JEAN: What we think of as inflammation is often a cut or a wound. It’s only been in recent years that Alzheimer’s disease has been considered an inflammatory disease. We have a phenomenal immune system, but when it goes awry, you have problems. In the other disease we look at — an autoimmune disease — your immune system starts to attack your own body. It’s hard to treat and understand the underlying mechanism.
Q: So how are you trying to unravel the role of inflammation in Alzheimer’s?
JEAN: To study Alzheimer’s, we have an Alzheimer’s mouse model. It overexpresses a gene for the amyloid precursor protein that enables the brain to accumulate high amounts of beta-amyloid plaques that you always hear about. So we’re using this mouse model that we’ve crossed with a mouse that does not express any P2Y2 receptor, so it’s called a knockout mouse. The P2Y2 receptor knockout mouse by itself is fine, and the Alzheimer’s mouse does develop Ab plaques, but it lives to approximately 6 months old before it will develop behavioral defects. The interesting thing is that when we cross the P2Y2 receptor knockout mouse with the Alzheimer’s mouse, the offspring that are Alzheimer’s mice without P2Y2 receptors prematurely die. So at least in this Alzheimer’s mouse model, it looks like the presence of the P2Y2 receptor is protective, because without it, the Alzheimer’s mice die much earlier. But we don’t really know which cell type is most important: Is it the P2Y2 receptor up-regulated on neurons that acts to repair them —which we’ve already shown happens — or is it the P2Y2 receptor on microglia (an immune cell of the brain), or is it the P2Y2 receptor on blood vessels in the brain that help recruit immune cells from the cardiovascular system to help with repair?

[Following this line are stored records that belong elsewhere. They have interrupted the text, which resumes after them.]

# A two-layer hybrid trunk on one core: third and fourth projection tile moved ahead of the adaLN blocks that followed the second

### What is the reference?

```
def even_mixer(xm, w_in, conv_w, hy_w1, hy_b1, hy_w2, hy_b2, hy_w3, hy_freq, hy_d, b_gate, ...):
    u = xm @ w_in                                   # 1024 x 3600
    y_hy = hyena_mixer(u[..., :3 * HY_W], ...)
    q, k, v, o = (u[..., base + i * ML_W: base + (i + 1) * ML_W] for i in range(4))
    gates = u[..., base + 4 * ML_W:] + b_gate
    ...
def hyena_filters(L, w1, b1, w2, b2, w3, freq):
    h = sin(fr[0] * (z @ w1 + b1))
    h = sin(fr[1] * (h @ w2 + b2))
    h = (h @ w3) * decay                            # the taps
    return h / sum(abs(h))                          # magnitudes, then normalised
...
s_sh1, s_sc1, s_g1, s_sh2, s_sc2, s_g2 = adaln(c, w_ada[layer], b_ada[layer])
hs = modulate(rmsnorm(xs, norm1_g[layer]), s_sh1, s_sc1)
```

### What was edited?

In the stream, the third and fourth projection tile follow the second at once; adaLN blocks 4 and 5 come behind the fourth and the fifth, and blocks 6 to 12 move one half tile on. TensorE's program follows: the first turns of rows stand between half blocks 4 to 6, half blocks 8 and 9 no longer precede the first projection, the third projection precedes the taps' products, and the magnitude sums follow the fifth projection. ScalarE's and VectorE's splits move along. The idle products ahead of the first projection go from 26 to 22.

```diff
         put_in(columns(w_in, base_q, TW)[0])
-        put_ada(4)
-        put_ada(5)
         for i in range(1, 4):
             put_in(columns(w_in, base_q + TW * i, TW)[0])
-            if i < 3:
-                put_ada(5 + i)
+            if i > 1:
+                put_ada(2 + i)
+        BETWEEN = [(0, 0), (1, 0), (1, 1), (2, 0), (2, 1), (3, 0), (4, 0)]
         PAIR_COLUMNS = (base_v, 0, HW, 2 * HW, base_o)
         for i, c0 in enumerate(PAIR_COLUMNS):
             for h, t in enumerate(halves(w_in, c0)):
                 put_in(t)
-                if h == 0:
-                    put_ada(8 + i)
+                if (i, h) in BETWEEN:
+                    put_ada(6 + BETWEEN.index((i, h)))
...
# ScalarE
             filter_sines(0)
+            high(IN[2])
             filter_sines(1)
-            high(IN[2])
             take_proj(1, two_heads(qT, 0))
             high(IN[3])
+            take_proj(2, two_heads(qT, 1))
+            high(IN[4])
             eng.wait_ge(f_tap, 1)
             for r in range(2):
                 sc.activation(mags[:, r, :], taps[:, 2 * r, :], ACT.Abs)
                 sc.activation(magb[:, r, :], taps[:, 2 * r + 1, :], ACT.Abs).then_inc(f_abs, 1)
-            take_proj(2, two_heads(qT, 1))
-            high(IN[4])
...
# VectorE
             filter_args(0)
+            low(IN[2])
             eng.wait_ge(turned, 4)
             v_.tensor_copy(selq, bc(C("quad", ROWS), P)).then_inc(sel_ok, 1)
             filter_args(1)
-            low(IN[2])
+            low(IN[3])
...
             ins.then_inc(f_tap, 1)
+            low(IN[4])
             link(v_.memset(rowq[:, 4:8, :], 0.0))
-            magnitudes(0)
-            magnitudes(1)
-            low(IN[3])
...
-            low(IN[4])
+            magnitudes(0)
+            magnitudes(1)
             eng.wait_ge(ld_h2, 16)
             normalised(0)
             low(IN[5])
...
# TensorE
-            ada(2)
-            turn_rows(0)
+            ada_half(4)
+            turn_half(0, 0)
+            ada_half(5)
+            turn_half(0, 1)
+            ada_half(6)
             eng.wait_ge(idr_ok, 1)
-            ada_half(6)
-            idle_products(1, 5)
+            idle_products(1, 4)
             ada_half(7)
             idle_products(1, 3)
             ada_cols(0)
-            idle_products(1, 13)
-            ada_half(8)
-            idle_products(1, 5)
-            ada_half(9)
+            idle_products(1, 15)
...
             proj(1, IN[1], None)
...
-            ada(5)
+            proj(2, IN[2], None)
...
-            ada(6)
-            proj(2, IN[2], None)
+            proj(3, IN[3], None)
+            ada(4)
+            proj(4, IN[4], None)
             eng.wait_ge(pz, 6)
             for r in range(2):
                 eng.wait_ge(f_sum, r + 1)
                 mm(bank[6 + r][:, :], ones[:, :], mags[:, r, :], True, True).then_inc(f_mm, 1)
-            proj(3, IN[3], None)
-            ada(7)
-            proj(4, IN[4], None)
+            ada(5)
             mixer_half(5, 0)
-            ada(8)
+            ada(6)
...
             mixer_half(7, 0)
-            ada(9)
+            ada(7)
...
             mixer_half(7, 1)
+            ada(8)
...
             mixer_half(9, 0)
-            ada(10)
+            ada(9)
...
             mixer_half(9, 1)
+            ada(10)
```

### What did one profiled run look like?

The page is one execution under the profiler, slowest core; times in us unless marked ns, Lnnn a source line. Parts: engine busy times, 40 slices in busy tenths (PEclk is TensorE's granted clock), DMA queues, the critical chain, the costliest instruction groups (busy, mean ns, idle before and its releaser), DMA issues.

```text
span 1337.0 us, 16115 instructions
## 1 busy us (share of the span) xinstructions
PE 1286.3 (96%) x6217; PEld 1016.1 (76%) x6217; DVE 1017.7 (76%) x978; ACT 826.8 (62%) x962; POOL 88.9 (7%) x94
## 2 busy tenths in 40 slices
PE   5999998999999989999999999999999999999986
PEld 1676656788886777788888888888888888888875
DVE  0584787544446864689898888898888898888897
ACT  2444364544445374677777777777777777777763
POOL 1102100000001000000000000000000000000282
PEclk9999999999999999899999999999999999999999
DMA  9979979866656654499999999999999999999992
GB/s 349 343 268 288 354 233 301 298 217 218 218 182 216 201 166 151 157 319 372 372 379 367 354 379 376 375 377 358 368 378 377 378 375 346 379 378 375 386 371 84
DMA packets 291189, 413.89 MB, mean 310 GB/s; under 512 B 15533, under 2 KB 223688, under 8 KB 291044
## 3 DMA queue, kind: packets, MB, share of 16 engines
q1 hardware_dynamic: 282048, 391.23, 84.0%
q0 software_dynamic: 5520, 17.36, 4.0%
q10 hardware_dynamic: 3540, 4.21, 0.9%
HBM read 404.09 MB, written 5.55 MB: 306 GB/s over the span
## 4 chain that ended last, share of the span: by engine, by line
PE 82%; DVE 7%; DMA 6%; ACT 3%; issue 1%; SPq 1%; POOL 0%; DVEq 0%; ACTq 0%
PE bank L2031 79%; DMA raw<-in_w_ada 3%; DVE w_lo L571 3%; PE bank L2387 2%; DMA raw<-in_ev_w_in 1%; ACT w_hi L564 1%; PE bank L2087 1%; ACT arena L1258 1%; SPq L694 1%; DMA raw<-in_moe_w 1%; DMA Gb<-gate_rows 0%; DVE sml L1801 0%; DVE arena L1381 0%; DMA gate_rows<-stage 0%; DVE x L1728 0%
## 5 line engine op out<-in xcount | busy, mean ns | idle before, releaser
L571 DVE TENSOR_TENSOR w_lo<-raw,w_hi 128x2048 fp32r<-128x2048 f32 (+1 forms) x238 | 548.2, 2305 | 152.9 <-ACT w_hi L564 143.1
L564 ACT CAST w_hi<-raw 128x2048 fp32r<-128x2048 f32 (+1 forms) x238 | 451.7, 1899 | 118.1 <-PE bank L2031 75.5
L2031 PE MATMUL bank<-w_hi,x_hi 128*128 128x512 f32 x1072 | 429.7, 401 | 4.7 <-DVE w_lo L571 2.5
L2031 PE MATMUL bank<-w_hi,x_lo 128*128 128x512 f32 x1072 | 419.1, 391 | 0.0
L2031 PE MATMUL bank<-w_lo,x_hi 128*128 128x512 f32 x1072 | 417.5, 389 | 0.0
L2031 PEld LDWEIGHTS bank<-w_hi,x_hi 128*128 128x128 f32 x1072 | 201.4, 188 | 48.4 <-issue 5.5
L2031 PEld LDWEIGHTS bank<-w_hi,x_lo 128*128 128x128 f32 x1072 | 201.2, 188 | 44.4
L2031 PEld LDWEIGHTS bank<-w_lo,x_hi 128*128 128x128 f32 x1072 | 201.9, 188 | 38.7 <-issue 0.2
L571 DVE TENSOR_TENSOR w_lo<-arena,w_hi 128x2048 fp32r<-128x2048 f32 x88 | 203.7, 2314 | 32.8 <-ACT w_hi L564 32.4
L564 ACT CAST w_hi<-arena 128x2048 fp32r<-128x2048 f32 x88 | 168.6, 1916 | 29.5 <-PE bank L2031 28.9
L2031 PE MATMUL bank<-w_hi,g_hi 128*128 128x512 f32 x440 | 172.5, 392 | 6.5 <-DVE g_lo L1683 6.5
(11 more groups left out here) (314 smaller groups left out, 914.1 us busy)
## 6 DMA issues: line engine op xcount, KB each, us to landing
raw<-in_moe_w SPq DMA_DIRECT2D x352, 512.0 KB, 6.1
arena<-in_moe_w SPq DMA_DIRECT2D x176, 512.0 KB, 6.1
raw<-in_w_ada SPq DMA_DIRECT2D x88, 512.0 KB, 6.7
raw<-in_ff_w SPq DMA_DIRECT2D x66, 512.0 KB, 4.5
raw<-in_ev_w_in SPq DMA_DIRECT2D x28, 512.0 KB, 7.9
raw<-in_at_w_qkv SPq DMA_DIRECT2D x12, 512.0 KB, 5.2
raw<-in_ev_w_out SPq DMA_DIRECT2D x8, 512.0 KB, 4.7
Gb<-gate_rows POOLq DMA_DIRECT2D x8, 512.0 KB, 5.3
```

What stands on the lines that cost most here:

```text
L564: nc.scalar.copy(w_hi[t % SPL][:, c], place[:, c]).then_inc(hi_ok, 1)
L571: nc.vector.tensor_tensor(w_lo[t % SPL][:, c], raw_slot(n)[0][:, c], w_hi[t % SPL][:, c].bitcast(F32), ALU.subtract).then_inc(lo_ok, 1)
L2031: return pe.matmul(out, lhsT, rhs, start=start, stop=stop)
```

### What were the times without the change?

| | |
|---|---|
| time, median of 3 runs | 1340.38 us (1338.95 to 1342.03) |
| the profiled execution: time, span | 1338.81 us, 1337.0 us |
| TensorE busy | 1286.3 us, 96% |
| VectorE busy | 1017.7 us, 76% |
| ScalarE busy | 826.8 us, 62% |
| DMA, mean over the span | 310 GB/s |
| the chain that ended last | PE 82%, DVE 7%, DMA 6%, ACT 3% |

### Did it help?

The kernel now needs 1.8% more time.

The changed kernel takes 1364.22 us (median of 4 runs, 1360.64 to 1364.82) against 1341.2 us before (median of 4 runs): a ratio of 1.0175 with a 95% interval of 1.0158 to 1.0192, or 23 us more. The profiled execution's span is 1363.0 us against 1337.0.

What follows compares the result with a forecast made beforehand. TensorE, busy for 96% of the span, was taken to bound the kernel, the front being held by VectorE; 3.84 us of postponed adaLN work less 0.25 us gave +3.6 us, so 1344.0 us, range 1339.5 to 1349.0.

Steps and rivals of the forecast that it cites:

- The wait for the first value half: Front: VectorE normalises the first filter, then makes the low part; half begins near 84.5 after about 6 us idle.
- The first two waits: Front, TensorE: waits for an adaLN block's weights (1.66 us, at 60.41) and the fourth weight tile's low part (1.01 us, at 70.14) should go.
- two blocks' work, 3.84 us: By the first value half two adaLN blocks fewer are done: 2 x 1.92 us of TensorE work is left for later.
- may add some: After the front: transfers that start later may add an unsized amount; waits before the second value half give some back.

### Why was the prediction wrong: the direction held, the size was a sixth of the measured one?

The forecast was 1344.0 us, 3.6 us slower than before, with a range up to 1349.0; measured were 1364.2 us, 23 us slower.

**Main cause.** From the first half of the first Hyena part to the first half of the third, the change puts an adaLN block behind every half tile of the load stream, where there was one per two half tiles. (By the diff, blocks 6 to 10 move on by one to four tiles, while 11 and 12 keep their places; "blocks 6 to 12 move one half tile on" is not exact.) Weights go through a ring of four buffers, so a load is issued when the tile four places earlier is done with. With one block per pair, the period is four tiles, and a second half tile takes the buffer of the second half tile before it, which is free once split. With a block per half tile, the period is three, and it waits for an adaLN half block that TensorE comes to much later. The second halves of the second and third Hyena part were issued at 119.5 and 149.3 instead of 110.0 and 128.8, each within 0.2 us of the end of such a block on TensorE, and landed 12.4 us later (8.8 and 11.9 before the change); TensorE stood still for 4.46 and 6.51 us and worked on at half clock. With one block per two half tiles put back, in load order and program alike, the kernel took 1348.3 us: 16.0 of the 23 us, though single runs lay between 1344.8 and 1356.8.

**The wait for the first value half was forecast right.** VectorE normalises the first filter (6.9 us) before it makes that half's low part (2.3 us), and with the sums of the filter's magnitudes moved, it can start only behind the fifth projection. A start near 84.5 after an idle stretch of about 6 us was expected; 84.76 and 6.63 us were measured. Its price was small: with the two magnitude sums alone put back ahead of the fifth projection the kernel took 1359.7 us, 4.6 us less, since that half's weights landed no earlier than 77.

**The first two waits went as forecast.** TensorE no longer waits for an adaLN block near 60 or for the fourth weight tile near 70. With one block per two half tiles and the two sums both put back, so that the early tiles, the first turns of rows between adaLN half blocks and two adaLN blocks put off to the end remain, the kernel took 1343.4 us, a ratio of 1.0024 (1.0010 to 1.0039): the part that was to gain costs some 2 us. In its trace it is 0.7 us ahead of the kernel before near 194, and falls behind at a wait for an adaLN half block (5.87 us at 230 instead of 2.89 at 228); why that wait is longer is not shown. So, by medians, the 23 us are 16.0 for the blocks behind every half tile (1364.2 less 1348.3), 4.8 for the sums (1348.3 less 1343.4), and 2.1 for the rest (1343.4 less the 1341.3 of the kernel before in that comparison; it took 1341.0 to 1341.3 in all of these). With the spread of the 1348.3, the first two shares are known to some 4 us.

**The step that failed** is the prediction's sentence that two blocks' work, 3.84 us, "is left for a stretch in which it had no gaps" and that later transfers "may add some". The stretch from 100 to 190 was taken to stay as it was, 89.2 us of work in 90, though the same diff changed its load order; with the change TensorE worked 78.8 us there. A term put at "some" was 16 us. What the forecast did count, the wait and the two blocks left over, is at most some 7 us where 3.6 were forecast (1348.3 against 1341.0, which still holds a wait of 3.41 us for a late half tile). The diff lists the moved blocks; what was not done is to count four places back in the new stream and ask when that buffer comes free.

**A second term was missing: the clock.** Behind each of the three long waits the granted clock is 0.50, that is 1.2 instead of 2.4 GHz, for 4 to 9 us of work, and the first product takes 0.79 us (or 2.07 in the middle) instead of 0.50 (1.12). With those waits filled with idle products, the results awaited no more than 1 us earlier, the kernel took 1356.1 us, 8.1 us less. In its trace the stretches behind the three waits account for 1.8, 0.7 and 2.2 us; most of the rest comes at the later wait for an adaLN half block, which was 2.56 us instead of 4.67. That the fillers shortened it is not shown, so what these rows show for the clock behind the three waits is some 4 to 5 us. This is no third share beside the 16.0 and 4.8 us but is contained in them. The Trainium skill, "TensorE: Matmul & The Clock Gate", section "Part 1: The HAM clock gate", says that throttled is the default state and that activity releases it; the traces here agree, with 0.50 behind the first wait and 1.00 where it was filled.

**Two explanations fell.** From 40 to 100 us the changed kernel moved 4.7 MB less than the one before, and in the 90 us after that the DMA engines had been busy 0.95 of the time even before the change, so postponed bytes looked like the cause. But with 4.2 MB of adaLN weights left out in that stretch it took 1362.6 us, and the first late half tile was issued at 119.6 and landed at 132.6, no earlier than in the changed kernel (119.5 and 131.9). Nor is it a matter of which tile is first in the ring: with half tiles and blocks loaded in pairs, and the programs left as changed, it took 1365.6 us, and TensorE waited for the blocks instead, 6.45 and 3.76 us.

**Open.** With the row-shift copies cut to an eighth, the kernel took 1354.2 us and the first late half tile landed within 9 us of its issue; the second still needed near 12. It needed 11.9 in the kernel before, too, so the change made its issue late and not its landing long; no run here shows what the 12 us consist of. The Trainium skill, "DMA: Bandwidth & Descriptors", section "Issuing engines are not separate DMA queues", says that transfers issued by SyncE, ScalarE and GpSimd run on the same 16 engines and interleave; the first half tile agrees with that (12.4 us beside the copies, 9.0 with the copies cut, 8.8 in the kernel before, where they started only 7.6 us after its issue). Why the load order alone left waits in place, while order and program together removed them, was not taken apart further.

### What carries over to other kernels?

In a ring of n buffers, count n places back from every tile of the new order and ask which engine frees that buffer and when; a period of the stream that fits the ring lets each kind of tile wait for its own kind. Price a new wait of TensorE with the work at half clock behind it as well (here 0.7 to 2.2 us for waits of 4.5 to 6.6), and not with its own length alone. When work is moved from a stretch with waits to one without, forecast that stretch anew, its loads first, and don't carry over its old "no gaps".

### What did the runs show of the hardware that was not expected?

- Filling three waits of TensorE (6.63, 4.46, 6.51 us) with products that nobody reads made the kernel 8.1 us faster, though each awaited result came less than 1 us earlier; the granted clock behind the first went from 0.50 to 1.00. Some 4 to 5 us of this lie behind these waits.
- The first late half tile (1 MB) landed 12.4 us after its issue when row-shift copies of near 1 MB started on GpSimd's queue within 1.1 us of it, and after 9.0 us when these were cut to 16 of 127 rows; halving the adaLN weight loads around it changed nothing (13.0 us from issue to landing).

So we’re using this mouse model to investigate the role of the P2Y2 receptor, plus we also use cell lines because we can easily control the environment for these cell lines in culture. We isolate primary neurons, we can prepare primary microglial cells or we can purchase cell lines that comprise blood vessels. We can then utilize these tools to investigate cell signaling mechanisms for the P2Y2 receptor in individual cell types.
LUKE: One of the findings that we have found interesting in these primary cells is when you take them fresh out of the mouse, put them in a dish and then treat them as you wish. We’ve shown that if you activate the P2Y2 receptor in primary microglia from the mouse, they will actually engulf and chew up beta-amyloid. And so one of the things we think might be happening in this Alzheimer’s mouse model is that P2Y2 receptor activation in these microglial immune cells in the brain is working to break down those beta-amyloid plaques. And when you lose the P2Y2 receptor in that mouse model, those plaques develop quicker because the immune cells are no longer offering protection by chewing up that beta-amyloid. That’s one of the hypotheses we’re exploring right now.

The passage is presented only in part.